▸ **What you are asked to do**: Please repeat, from the entries that follow, the lines from the one containing "867.07), 4 runs |" through the one containing "- the 38 us" exactly, adding nothing.

[Collected data entries]
-=-=-=-=-

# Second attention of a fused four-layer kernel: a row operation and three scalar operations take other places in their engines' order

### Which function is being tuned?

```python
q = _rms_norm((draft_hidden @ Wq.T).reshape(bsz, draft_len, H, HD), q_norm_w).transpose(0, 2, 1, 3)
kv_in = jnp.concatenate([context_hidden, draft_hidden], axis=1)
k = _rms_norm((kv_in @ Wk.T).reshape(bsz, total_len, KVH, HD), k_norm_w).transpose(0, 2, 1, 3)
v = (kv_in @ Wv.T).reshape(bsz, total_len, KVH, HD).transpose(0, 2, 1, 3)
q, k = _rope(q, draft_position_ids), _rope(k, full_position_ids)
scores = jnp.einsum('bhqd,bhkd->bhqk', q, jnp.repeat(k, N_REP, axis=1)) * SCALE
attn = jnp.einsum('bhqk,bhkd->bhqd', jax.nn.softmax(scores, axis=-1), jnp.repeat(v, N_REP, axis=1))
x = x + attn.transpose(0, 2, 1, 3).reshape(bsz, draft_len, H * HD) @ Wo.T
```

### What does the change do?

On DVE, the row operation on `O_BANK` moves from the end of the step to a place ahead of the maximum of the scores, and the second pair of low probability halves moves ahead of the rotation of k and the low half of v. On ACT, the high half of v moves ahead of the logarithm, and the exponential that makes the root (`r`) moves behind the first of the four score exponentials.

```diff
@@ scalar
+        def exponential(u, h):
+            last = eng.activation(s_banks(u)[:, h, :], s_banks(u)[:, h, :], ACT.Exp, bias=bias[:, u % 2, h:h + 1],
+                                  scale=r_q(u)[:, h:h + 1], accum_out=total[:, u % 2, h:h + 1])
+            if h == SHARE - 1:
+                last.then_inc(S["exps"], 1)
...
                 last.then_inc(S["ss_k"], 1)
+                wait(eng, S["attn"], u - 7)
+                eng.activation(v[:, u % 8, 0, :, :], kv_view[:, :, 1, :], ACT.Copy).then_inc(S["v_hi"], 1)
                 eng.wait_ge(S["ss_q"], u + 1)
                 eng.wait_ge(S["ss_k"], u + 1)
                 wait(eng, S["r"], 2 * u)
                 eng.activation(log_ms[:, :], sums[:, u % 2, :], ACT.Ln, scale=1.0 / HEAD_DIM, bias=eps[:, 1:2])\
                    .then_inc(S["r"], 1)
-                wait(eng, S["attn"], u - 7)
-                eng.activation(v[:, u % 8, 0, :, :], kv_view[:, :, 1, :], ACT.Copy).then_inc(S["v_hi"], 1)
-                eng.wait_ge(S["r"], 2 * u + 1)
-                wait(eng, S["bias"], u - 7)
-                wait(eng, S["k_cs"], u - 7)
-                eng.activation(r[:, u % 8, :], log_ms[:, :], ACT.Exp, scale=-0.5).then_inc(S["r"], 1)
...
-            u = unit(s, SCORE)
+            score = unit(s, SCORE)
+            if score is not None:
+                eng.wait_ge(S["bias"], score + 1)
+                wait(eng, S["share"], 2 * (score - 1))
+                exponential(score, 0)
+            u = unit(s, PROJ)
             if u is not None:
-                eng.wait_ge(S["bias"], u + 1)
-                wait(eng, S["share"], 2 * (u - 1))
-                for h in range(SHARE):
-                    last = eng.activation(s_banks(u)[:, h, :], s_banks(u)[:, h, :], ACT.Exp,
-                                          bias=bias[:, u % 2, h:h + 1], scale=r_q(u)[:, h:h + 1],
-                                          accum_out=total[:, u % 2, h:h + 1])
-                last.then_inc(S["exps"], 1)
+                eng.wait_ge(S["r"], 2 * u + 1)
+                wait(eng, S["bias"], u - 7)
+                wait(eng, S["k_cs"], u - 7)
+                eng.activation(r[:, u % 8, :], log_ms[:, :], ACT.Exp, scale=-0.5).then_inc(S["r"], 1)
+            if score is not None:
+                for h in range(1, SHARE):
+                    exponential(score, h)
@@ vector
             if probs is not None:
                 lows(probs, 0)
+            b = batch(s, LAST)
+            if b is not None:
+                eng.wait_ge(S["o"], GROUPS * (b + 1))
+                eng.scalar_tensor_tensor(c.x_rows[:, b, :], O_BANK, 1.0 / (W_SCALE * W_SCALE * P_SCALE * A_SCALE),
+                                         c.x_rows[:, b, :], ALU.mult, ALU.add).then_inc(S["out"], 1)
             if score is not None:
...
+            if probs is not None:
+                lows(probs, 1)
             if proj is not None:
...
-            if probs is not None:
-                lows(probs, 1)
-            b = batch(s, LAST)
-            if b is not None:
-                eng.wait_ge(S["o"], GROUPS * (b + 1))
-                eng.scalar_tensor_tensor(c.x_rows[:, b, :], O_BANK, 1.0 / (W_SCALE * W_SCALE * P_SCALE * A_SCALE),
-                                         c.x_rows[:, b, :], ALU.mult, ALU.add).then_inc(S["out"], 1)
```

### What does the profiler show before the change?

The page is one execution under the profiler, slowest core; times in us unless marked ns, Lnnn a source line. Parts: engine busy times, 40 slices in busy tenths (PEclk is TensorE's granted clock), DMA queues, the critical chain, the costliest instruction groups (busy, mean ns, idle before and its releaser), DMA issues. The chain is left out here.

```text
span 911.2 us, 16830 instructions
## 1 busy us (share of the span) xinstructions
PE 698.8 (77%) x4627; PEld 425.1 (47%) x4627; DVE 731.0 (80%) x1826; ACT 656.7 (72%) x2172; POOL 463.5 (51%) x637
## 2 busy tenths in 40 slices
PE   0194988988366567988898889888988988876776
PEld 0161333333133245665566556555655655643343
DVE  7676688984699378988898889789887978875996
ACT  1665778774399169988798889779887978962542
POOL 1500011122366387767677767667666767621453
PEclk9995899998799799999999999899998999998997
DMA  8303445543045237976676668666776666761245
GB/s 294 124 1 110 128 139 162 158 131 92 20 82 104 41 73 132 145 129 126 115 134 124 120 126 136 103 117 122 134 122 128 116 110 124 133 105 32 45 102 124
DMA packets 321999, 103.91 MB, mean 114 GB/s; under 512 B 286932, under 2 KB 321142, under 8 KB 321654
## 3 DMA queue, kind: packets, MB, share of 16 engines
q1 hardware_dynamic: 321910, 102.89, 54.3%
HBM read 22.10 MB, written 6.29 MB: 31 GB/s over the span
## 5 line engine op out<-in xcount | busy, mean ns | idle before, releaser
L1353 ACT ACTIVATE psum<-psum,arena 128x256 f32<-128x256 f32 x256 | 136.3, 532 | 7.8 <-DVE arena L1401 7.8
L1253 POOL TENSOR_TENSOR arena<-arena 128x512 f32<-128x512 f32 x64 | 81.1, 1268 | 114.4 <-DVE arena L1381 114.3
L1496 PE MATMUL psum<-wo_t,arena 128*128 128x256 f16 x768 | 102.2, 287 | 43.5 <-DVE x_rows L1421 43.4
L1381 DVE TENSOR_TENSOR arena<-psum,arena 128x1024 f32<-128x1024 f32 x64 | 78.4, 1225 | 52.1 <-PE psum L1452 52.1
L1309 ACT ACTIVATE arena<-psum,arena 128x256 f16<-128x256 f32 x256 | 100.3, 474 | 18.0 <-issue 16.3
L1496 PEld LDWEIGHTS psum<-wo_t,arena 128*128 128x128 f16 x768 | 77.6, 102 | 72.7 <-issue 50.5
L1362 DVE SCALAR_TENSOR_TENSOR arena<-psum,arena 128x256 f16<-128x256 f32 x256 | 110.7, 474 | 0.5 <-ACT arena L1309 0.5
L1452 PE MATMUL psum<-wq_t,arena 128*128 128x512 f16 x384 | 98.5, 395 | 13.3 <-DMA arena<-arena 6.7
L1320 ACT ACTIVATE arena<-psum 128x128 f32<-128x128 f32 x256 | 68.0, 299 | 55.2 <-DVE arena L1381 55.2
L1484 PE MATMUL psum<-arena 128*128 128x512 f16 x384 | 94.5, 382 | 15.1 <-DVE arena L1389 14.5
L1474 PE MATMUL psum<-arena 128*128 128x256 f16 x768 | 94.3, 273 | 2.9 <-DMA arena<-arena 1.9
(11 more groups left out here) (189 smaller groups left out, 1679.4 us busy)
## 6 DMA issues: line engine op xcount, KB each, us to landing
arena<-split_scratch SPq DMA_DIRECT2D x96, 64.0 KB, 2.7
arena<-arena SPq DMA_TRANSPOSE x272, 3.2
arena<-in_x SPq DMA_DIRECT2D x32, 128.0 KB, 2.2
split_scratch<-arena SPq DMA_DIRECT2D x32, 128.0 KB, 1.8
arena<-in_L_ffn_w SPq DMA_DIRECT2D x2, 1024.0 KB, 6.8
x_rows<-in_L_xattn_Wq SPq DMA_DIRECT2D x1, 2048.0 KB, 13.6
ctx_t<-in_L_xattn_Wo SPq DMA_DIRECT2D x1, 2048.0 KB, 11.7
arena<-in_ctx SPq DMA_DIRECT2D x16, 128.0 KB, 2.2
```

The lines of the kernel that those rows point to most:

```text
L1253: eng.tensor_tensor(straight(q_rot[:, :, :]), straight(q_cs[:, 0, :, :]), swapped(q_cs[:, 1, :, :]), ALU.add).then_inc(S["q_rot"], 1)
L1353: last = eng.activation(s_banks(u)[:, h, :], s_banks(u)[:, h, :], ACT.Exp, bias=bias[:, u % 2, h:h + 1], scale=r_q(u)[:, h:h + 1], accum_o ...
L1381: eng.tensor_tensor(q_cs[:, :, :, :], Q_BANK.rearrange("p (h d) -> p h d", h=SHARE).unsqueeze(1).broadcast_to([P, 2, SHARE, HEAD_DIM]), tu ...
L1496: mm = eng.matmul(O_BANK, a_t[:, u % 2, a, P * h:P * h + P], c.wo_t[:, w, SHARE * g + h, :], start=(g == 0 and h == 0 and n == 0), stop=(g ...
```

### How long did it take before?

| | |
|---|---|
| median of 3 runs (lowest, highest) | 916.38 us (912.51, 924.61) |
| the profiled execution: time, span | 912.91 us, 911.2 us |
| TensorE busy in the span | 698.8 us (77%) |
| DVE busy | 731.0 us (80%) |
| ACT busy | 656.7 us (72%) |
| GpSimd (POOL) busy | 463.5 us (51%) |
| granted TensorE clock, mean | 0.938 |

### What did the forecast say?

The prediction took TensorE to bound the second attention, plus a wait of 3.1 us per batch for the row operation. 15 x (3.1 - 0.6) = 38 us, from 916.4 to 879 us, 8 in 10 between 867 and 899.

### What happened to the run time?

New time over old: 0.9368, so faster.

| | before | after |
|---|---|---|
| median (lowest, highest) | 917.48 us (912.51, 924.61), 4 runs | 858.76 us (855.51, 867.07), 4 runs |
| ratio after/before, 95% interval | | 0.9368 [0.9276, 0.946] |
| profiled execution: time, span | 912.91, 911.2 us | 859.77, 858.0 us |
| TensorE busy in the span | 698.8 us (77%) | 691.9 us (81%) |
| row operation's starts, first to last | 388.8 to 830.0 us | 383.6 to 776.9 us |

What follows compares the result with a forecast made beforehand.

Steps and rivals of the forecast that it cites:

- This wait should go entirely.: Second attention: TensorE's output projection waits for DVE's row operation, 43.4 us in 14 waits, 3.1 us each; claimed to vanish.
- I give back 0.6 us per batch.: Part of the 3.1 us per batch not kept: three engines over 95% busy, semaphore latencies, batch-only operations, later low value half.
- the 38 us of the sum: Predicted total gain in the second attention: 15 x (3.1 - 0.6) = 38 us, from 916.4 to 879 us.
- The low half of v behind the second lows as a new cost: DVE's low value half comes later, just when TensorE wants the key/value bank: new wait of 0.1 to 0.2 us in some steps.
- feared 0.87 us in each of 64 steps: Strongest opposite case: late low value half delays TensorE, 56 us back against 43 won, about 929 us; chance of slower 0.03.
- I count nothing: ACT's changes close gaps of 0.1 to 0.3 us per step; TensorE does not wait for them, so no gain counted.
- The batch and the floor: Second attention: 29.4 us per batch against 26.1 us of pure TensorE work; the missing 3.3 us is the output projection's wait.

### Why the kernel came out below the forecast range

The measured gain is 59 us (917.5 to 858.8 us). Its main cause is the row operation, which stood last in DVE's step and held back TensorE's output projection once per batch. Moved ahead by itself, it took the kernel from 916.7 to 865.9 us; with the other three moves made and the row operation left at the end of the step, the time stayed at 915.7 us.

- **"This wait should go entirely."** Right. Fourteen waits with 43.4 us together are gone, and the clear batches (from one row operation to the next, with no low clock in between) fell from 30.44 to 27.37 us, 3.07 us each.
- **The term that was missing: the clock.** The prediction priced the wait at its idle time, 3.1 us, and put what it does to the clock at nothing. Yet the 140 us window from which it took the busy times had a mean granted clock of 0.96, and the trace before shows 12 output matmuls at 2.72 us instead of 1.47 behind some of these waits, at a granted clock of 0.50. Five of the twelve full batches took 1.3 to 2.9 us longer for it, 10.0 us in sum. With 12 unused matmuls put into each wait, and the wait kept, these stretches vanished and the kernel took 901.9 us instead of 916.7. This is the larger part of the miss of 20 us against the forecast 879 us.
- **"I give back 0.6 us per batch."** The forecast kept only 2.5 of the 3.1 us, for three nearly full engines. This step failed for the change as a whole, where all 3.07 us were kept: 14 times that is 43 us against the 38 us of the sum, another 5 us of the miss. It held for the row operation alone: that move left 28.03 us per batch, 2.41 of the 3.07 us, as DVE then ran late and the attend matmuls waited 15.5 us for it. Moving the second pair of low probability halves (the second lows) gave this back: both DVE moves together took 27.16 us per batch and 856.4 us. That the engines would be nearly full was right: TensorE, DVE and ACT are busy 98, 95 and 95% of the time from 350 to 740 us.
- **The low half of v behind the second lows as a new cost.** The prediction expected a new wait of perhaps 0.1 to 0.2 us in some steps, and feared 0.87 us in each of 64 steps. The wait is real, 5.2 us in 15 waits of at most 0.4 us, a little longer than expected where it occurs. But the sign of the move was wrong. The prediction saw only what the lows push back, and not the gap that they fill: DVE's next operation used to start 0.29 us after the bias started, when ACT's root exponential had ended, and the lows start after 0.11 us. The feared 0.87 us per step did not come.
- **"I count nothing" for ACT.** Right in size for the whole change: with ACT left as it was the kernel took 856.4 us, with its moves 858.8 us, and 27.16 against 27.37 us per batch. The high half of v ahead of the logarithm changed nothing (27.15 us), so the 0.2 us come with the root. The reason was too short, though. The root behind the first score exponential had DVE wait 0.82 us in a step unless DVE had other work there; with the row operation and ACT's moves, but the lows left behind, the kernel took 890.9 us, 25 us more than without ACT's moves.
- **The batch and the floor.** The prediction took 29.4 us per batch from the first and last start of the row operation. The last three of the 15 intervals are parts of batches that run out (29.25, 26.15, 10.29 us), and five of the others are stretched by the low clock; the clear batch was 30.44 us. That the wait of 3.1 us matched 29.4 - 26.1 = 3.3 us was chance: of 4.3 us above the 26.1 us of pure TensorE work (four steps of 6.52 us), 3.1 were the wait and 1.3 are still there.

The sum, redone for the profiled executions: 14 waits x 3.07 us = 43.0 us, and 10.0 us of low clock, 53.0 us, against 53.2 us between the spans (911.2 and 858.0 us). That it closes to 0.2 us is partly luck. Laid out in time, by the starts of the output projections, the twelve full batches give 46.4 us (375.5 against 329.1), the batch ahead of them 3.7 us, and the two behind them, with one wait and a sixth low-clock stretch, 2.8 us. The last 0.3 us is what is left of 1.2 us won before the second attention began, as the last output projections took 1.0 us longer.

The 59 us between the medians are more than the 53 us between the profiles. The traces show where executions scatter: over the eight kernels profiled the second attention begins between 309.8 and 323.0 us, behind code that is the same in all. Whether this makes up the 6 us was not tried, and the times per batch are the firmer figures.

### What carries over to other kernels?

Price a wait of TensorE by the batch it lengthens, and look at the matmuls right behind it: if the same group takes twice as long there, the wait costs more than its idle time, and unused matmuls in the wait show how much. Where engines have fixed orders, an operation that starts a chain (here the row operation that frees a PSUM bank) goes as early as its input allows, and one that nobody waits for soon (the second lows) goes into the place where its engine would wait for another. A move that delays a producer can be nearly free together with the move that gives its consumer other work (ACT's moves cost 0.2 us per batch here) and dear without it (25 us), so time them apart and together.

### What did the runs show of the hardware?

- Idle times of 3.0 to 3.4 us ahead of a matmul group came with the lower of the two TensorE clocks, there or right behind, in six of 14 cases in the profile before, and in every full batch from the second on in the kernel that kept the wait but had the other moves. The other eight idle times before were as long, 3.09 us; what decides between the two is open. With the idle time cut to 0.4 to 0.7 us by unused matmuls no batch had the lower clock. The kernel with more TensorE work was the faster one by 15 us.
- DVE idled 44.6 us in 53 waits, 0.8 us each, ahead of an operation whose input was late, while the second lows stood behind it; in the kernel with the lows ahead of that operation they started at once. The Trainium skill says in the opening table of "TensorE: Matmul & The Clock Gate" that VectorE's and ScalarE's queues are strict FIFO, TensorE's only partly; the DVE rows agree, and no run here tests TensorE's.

-=-=-=-=-

▸ **Written solution**:
| median (lowest, highest) | 917.48 us (912.51, 924.61), 4 runs | 858.76 us (855.51, 867.07), 4 runs |
| ratio after/before, 95% interval | | 0.9368 [0.9276, 0.946] |
| profiled execution: time, span | 912.91, 911.2 us | 859.77, 858.0 us |
| TensorE busy in the span | 698.8 us (77%) | 691.9 us (81%) |
| row operation's starts, first to last | 388.8 to 830.0 us | 383.6 to 776.9 us |

What follows compares the result with a forecast made beforehand.

Steps and rivals of the forecast that it cites:

- This wait should go entirely.: Second attention: TensorE's output projection waits for DVE's row operation, 43.4 us in 14 waits, 3.1 us each; claimed to vanish.
- I give back 0.6 us per batch.: Part of the 3.1 us per batch not kept: three engines over 95% busy, semaphore latencies, batch-only operations, later low value half.
- the 38 us of the sum: Predicted total gain in the second attention: 15 x (3.1 - 0.6) = 38 us, from 916.4 to 879 us.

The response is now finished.